WARD JUST: Nothing beneficial happened here, just a lot of blood was spilled on both sides,
really to no beneficial end.
["AMERICA'S DEFENSE MONITOR" program introduction.]
Admiral GENE LaROCQUE: Welcome once again to "AMERICA'S DEFENSE MONITOR."
Nearly 20 years ago, the war in Vietnam ended, and there are many people alive today who are
simply unfamiliar with that war in any fashion. There are many today who fought in that war who
would like very much to forget what happened there. Unfortunately, there were a great many
wounds caused in that war that linger on today in a traumatized America.
Before we become involved anywhere else in the world with our military force, whether it's in
Bosnia or somewhere else in the world, we ought to recall the trauma, the wounds of the Vietnam
War. Our program is about that subject today.
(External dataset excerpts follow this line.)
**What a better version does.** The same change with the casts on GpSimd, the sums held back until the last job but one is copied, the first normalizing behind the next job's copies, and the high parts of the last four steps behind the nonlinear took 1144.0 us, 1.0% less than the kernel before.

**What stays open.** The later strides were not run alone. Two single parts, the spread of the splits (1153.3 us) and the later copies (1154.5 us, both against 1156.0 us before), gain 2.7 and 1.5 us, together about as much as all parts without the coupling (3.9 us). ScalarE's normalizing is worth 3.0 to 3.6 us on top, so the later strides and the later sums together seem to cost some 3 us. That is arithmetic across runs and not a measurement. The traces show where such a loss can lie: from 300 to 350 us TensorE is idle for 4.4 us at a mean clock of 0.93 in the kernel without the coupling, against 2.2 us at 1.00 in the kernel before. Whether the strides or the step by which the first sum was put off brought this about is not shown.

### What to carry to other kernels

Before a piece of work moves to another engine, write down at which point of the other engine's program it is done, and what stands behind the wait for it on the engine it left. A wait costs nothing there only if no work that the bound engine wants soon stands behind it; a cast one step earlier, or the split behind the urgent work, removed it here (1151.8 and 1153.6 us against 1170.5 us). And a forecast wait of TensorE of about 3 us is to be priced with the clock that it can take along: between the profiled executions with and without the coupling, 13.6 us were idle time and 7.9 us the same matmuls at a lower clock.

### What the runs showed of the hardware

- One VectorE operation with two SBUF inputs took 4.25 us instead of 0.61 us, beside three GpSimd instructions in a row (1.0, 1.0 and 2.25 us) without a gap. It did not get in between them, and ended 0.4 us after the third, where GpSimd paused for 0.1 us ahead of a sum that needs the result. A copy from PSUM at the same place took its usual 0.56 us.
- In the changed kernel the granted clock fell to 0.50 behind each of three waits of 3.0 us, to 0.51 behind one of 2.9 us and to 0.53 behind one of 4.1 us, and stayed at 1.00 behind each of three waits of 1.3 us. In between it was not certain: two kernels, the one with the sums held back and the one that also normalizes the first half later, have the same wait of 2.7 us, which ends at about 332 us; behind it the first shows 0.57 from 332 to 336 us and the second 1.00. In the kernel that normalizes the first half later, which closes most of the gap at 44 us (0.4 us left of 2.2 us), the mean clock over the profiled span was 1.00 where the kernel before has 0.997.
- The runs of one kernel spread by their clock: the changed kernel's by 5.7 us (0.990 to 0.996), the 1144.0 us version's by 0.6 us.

NARRATOR: All wars leave death, destruction and wounds behind. But the Vietnam War left an
especially bitter emotional legacy: The dead, the maimed and the bereaved. Psychological
problems. Deep internal divisions. Missing in action. High economic costs. Distrust of
government.
THE DEAD AND THE BEREAVED
NARRATOR: America still mourns the 58,183 servicemen and women whose names are
inscribed on the Vietnam Veterans Memorial, "The Wall." They gave their lives in the country's
longest and most unpopular war.
MARK BJISHKIAN: There's a tremendous amount of mixed emotions. I'm happy that I'm home.
I'm happy that I'm sort of kind of alright. And I'm sad that the young men that I served with,
which I was ten years older than when we served together, didn't even get a chance to enjoy their
country.
NARRATOR: We interviewed Vietnam Veterans at the Wall on the occasion of its tenth
anniversary. The names of all the American war dead were being read aloud.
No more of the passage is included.